Category Archives: Security

One in Five Americans Support Trump Bombing Little Girls in Iran

Only one out of every five Americans supported striking Iran, before it happened. Only one out of four trust Trump with military force, and only 14% of independents.

Trump bombed little girls in Iran anyway. He will always do it anyway, because the point is ignoring consent. The point is demonstrating that when he sees a girl he can “grab’em” or shoot them.

Source: Epstein Files

This is the same logic in the hotel room, at the Epstein party, on the burning boat. The victim’s resistance isn’t for Trump to overcome, it’s the proof nobody can take away his power over the weakest victims. Being unpopular isn’t a political problem for him, it’s his brand. The more unpopular the more he demands respect.
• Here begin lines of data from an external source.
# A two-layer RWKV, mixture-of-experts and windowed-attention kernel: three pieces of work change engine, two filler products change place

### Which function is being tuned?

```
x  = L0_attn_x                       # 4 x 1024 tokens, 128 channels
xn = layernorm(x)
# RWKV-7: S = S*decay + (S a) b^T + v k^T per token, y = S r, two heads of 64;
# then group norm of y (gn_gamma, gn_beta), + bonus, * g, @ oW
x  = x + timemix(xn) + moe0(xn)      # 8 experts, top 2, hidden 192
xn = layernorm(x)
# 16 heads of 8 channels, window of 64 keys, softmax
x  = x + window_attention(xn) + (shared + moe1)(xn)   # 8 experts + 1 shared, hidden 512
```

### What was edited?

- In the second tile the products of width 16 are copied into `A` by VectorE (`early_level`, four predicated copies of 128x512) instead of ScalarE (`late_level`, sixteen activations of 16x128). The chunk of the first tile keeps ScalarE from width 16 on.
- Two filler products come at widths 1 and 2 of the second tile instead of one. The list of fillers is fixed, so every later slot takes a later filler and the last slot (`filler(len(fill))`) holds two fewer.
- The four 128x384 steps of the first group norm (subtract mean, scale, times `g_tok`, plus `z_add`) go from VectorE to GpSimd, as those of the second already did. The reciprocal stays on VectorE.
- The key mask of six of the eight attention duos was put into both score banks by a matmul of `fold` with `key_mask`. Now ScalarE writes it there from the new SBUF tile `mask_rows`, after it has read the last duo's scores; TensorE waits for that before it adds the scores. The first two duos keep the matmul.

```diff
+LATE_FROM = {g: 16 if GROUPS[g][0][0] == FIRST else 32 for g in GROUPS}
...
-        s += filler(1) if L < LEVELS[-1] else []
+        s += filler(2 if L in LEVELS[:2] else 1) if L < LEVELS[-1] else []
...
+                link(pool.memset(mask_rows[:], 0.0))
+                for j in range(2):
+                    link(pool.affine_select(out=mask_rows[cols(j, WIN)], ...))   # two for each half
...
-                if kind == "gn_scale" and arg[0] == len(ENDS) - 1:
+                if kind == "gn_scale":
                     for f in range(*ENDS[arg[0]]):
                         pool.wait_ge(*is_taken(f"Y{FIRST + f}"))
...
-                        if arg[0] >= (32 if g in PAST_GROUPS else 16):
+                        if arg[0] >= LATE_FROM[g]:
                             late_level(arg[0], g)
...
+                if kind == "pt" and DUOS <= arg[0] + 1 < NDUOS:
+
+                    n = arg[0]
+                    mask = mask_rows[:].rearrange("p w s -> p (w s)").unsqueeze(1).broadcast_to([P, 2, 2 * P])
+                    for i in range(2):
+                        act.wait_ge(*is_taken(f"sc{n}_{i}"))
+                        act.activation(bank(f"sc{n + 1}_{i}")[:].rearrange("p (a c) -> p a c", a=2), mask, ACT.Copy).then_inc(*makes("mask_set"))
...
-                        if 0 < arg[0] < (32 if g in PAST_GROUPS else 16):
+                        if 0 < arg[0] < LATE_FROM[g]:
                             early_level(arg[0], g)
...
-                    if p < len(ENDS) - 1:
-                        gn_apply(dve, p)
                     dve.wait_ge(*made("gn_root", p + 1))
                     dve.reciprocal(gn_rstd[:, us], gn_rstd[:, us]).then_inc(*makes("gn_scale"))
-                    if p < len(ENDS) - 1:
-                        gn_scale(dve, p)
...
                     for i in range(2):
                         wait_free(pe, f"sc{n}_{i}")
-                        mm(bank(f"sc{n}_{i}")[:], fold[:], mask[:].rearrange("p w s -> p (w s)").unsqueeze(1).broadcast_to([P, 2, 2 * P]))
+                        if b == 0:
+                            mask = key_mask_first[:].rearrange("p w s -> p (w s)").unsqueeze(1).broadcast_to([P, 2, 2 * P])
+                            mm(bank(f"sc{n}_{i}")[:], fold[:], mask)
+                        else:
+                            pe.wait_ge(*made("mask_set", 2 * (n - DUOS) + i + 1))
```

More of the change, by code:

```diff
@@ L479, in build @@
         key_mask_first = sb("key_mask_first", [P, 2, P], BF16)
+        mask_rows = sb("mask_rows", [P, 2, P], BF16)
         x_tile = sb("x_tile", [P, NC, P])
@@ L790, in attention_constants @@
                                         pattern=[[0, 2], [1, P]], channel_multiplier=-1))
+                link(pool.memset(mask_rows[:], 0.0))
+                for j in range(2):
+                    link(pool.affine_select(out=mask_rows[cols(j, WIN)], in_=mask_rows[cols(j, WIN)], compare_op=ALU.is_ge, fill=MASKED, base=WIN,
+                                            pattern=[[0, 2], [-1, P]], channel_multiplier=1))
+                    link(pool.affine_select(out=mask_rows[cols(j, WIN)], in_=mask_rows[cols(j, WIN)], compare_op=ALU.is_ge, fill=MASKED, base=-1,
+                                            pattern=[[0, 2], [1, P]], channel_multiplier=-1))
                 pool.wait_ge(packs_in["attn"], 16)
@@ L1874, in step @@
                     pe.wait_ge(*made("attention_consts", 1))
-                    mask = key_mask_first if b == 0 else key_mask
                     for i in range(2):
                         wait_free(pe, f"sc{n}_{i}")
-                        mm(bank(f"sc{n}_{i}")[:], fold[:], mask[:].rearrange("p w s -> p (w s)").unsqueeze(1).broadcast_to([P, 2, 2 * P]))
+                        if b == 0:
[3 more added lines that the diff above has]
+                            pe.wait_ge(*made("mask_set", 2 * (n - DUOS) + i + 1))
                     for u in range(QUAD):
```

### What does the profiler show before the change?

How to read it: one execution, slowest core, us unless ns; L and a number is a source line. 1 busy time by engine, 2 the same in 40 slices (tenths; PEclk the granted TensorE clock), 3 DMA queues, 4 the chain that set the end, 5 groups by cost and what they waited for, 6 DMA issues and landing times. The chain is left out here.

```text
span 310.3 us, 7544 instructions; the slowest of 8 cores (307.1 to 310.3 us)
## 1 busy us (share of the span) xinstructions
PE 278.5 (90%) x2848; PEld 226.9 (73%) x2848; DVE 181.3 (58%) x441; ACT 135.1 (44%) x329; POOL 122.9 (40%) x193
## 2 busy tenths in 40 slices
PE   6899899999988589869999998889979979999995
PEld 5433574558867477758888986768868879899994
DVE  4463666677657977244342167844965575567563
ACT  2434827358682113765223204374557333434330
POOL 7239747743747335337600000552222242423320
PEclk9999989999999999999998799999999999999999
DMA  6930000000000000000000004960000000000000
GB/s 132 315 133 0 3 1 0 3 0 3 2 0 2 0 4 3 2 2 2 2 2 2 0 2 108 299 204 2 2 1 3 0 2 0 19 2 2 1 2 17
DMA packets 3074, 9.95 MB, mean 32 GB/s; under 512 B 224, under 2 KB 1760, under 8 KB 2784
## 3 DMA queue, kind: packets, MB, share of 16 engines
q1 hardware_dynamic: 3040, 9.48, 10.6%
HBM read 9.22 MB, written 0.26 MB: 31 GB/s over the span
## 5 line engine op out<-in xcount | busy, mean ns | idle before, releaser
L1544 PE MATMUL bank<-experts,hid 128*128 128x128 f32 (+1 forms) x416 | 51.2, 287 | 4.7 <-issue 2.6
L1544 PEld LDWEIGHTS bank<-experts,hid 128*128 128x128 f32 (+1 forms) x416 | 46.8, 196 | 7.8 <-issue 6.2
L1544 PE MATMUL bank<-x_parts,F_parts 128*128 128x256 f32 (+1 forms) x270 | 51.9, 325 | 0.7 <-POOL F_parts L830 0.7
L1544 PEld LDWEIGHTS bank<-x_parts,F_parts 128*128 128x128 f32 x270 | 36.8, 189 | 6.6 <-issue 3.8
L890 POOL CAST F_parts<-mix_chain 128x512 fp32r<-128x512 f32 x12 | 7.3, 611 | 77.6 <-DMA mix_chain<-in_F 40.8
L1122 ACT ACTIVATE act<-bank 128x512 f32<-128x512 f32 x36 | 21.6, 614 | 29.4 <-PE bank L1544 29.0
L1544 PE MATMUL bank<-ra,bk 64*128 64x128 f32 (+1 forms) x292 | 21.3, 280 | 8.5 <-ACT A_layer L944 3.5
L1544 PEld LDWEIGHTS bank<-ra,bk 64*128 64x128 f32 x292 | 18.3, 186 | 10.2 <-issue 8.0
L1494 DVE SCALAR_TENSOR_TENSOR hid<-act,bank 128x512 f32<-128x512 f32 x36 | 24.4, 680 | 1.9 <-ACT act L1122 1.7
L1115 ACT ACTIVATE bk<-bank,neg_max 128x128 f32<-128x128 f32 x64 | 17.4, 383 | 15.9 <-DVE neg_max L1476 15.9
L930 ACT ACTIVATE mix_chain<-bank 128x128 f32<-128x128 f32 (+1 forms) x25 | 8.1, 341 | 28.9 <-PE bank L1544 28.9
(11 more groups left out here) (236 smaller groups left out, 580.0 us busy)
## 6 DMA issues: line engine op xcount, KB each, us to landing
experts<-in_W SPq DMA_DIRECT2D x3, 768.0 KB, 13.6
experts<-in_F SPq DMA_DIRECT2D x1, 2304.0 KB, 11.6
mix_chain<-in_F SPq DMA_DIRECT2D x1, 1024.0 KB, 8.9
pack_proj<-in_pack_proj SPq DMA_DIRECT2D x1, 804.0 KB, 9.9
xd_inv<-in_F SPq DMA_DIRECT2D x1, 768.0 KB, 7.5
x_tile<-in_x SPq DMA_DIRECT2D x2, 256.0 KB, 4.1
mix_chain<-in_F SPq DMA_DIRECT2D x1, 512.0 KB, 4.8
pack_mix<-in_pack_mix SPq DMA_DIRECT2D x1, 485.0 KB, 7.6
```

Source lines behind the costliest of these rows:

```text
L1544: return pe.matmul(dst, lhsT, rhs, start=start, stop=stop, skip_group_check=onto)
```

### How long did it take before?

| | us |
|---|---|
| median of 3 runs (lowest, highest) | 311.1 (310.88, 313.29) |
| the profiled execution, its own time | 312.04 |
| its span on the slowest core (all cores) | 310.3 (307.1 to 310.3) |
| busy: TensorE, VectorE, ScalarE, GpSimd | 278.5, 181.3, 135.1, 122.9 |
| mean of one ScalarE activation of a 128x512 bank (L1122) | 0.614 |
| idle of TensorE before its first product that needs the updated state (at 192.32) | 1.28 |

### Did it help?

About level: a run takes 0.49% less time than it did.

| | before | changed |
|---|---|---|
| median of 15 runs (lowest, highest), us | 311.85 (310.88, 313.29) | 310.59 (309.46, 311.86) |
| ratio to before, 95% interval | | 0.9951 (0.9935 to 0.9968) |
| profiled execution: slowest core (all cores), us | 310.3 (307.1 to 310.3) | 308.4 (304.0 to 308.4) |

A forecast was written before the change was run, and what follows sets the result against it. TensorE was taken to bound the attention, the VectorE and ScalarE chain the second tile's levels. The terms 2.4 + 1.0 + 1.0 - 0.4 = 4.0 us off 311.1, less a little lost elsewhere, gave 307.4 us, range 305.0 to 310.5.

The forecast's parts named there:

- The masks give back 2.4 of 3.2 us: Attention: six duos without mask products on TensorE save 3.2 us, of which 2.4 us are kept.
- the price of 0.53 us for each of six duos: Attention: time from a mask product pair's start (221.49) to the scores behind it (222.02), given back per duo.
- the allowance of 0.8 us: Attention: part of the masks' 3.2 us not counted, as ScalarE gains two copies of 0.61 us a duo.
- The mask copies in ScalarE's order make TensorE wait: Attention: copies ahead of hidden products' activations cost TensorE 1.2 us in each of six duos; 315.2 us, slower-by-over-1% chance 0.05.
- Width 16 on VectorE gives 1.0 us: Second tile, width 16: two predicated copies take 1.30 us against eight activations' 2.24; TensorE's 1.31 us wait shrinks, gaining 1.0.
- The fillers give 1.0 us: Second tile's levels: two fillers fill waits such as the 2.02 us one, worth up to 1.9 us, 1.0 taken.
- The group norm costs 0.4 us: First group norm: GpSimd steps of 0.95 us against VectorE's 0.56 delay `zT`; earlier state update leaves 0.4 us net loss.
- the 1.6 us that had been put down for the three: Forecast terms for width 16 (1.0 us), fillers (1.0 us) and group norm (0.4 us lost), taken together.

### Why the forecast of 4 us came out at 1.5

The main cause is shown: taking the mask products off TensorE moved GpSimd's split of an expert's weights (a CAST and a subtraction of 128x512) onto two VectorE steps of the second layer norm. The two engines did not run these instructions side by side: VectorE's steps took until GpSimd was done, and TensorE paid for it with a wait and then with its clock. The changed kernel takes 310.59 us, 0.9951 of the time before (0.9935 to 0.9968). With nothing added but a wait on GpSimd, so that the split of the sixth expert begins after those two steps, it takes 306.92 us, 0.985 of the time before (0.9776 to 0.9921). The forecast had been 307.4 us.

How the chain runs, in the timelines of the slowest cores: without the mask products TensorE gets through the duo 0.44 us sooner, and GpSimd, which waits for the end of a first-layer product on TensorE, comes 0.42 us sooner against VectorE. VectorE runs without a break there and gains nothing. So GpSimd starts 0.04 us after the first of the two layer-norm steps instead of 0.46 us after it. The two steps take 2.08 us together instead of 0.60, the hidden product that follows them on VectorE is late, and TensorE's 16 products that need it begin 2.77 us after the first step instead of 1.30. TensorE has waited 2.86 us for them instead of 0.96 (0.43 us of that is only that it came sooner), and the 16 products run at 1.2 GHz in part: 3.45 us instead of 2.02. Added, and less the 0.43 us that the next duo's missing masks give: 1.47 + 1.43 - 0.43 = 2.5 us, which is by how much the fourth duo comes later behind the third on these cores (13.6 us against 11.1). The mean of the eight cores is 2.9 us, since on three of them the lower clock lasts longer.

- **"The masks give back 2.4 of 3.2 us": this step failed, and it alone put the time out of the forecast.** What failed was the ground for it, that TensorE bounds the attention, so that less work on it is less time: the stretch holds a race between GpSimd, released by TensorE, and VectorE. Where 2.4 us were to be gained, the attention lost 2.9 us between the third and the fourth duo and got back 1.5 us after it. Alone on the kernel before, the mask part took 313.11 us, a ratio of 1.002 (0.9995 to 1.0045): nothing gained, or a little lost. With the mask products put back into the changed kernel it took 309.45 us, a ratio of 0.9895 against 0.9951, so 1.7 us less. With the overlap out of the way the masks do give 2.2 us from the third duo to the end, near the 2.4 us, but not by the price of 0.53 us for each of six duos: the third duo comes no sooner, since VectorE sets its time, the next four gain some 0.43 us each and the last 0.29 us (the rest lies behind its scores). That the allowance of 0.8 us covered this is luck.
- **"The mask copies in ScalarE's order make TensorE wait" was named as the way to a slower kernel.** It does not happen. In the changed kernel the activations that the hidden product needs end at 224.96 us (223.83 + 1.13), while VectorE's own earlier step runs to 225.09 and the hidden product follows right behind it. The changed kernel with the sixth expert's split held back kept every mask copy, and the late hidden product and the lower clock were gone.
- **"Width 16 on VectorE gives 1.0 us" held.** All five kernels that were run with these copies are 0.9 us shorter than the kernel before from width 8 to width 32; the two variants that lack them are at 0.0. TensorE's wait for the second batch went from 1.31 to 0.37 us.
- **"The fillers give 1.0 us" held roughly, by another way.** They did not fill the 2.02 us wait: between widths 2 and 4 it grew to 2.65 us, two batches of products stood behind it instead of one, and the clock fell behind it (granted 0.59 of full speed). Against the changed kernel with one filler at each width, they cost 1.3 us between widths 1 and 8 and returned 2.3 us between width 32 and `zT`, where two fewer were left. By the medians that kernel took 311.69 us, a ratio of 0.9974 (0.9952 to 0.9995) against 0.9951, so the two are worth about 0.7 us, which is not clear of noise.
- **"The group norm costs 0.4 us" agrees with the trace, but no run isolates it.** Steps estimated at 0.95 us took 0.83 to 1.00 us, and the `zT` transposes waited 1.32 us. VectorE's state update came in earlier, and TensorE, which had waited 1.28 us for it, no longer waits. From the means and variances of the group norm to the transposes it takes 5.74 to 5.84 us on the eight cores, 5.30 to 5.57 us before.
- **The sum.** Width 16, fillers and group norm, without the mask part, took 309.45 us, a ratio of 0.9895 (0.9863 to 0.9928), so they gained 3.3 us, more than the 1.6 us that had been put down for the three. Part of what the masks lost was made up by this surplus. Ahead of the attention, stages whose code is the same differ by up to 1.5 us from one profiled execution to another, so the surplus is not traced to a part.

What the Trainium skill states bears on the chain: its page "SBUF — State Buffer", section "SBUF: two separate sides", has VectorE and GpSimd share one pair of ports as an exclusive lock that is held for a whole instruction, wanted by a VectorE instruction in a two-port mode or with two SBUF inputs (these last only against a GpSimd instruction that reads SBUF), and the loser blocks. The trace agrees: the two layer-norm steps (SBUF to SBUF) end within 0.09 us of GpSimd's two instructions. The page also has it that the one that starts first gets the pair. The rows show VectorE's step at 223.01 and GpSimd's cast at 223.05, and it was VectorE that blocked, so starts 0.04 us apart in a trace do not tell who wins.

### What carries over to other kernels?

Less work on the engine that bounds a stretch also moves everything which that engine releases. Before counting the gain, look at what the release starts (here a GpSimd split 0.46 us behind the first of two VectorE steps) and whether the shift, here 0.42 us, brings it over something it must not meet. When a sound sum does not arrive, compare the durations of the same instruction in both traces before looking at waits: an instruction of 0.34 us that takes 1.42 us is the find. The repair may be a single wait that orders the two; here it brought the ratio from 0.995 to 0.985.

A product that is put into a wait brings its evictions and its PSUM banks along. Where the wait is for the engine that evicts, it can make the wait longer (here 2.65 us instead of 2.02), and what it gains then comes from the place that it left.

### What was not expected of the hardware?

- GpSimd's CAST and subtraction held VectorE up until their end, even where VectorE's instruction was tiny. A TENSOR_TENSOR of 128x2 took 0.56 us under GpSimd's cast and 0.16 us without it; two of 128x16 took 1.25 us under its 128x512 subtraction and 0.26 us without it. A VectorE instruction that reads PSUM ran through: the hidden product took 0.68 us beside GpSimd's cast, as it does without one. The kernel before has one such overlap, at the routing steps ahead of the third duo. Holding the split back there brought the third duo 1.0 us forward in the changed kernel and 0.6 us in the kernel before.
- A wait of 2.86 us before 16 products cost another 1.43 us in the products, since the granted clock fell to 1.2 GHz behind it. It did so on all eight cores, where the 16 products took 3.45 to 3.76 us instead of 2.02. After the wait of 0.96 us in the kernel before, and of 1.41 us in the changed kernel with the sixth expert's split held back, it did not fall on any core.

Every poll showing supermajority opposition is another little girl with the door blocked, another phone taken, another “no” overridden. The cruelty and the unpopularity serve the same function: Hegseth and Trump laugh that no one can stop them from taking advantage, losing control while punching down.

Hegseth tattoos “kafir” on his arm — Arabic for infidel — right below “Deus Vult,” the Crusader battle cry. He chanted “Kill All Muslims” at a bar in Ohio. He titled his book American Crusade. He wears the hate on his skin and dares you to object, because your objection is his sense of meaning. The tattoo isn’t a belief statement. It’s a hate word for dominance display. Just like the “kill everybody” order on a burning boat in the Caribbean, just like the double-tap strike on survivors clinging to wreckage. The hate is the fuel. The revulsion of decent people is the validation.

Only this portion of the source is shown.